If you’re wondering why up to eight sockets, the answer is simple: the market wants it. Many enterprise applications still require these higher socket configurations to support things like resource planning, analytics and some HPC workloads. And Xeon is the only game in town for that, given that AMD focused squarely on the single- and dual-socket server market.
Sierra Forest is designed to scale from the enterprise to the cloud
With Sierra Forest, Intel has designed a CPU that can scale from supporting virtualized workloads in typical enterprise datacenters to the racks that populate the datacenters of the hyperscalers. By stripping out some of the performance-focused architectural elements (i.e., Matrix Engine) built into its performance core, the company can focus on what’s important—core density and power.
As Sierra Forest boasts a significant uplift over Sapphire Rapids, what we will see deployed in the enterprise datacenter is more likely in the 32-core per socket range. These 144-core chips are targeted at the hyperscale deployments.
Granite Rapids: AI, supercomputing, analytics and more
There is no question about where Intel is targeting Granite Rapids: compute-intensive workloads (ahem, AI). While the value prop for Sierra Forest is a little nondescript, Intel has been a bit more aggressive with Granite Rapids. Intel positions itself as already owning the performance crown in AI with Sapphire Rapids, and only creating more separation with Granite Rapids.
While compute-intense workloads often get bucketed into one category, in fact their performance characteristics can vary significantly. Some workloads require a lot of memory throughput, while others require the fastest possible cores. For still others, it’s all about accelerating performance through CPU enablement or discrete add-ons such as GPUs.

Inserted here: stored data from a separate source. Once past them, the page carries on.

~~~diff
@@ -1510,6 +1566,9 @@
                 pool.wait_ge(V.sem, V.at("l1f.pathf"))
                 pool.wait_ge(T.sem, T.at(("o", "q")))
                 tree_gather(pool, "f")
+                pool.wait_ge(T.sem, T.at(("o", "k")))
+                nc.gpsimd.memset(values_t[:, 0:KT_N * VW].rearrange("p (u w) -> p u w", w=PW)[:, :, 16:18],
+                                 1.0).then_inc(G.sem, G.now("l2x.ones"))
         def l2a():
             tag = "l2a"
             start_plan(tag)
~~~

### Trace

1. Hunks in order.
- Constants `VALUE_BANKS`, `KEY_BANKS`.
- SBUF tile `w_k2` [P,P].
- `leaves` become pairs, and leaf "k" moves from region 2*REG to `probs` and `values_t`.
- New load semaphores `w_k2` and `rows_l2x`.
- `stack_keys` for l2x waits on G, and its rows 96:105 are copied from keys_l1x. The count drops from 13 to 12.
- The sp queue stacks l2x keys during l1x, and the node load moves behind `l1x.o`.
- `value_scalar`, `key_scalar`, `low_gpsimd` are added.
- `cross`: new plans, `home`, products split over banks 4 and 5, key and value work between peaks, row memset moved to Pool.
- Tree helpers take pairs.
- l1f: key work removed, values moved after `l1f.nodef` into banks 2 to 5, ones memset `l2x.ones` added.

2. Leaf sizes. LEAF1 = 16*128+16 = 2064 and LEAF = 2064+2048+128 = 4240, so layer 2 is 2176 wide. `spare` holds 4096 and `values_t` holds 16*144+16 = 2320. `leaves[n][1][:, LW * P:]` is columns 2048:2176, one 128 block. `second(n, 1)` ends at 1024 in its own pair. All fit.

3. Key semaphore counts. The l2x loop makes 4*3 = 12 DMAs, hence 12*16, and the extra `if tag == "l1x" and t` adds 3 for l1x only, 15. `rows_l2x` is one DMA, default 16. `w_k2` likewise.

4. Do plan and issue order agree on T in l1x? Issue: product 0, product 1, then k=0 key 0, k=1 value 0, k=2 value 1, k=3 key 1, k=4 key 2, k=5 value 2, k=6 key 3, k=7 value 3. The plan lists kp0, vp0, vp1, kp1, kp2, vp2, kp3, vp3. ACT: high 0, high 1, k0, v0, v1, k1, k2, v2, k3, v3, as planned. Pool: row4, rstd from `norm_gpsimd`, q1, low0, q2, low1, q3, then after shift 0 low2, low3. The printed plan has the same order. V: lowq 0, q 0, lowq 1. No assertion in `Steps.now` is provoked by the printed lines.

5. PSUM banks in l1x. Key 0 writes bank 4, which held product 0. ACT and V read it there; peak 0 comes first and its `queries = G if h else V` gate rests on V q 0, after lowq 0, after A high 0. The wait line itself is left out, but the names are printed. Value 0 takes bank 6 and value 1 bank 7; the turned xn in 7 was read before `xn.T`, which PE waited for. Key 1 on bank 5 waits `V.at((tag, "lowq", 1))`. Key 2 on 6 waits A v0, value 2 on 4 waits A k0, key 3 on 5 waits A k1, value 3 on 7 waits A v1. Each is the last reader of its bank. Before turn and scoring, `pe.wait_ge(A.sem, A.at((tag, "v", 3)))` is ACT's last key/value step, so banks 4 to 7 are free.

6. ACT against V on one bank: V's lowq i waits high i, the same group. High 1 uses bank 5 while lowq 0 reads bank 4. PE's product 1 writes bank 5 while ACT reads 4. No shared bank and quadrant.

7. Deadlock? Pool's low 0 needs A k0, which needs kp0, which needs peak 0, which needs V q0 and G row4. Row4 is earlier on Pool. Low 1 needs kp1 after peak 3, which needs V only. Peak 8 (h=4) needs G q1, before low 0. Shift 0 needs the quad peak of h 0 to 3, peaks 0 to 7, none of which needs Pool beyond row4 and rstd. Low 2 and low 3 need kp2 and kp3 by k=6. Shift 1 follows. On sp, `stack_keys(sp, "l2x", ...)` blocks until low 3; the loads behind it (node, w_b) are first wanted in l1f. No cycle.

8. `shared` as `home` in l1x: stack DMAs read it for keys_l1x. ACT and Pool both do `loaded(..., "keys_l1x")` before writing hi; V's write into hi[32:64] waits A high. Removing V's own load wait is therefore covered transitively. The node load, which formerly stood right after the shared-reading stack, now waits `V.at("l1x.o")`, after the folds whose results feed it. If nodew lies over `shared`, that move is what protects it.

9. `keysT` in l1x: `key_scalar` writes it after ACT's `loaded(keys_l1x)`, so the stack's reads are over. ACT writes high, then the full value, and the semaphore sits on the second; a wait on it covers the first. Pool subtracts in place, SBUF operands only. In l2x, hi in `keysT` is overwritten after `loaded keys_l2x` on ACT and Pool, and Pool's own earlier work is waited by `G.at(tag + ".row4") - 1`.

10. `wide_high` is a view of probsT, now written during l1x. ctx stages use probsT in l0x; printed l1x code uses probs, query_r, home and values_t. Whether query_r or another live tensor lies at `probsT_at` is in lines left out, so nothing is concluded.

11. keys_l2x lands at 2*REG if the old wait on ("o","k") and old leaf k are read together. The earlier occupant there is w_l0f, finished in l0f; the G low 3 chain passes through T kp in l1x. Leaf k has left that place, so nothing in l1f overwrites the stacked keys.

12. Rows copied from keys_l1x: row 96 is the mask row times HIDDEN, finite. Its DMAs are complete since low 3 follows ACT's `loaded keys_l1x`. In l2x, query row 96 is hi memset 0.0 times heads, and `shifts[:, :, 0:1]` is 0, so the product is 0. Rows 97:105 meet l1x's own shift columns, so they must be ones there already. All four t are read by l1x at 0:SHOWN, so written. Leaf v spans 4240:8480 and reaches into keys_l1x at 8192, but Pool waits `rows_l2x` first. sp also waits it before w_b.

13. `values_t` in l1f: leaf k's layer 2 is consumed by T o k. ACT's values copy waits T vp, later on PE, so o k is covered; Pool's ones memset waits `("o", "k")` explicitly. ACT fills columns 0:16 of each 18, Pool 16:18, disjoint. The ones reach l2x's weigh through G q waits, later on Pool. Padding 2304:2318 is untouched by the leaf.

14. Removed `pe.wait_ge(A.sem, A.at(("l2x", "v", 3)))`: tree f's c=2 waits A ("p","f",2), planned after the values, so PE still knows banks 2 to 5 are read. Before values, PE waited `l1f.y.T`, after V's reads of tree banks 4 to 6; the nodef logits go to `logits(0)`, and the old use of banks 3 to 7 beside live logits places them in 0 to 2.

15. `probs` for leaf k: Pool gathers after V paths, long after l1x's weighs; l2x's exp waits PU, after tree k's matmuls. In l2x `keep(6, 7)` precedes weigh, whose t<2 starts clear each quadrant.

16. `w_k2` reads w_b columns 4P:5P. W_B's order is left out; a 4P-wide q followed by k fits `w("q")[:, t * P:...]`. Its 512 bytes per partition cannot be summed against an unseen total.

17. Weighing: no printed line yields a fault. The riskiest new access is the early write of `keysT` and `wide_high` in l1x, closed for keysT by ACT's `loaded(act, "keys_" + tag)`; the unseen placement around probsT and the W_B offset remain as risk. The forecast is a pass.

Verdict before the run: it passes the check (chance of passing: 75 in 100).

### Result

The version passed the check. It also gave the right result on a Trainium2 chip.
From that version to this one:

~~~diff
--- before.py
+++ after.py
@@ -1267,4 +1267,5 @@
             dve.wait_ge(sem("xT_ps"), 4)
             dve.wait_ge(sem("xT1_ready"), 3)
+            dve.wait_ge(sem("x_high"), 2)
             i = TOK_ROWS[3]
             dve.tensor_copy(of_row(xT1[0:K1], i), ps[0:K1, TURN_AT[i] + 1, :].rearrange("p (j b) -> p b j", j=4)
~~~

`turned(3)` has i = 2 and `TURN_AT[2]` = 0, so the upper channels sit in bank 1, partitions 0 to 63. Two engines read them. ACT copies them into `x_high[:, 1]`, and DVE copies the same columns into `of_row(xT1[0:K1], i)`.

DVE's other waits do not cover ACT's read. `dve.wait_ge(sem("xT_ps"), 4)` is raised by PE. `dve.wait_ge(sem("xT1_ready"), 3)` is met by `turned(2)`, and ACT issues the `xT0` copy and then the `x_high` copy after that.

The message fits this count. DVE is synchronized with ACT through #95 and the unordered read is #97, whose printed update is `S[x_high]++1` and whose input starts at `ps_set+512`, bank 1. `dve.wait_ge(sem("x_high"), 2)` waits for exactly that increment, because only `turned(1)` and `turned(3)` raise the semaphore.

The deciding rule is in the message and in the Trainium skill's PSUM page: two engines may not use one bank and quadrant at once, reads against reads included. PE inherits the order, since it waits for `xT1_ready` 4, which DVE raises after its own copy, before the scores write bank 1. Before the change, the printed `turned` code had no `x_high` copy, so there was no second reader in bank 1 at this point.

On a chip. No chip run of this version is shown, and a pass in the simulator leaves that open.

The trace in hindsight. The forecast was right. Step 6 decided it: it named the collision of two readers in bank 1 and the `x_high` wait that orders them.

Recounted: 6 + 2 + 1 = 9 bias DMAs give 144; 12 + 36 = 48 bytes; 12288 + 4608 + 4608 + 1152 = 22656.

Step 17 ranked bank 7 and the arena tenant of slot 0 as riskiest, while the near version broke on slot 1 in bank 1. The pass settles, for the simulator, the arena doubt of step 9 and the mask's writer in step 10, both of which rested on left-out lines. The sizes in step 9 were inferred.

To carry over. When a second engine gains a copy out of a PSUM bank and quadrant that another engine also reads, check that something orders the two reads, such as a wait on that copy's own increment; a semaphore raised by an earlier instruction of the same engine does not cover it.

What Intel is doing with Granite Rapids makes It well-positioned to meet the needs of these different types of workloads. Memory bandwidth, memory capacity, high-performing cores, lots of I/O to support accelerators and accelerator engines are all critical to driving the diverse set of requirements for the enterprise high performance workload. And Intel has detailed improvements in all of these.
My take
Intel needs to achieve a couple of key things in 2024 to set itself up for longer-term success in the server market. First, it has to deliver on the story. Two cores on the same compute platform that handle the range of workloads being deployed across the enterprise and the cloud? That’s a compelling prospect. But the cores must perform as advertised, and the numbers must impress.
Second, the company must deliver Sierra Forest and Granite Rapids on schedule. The recent challenges experienced with delivering Sapphire Rapids put a blemish on the Intel’s record as an execution engine. That has hurt its reputation, especially as its chief competitor has continuously hit its schedules and milestones.
CEO Pat Gelsinger and his executive vice president and general manager of data center and AI, Sandra Rivera, have put the train back on the tracks, and it looks like 2024 will be reflective of the renewed discipline and focus at the company. But of course, we’ll have to wait and see.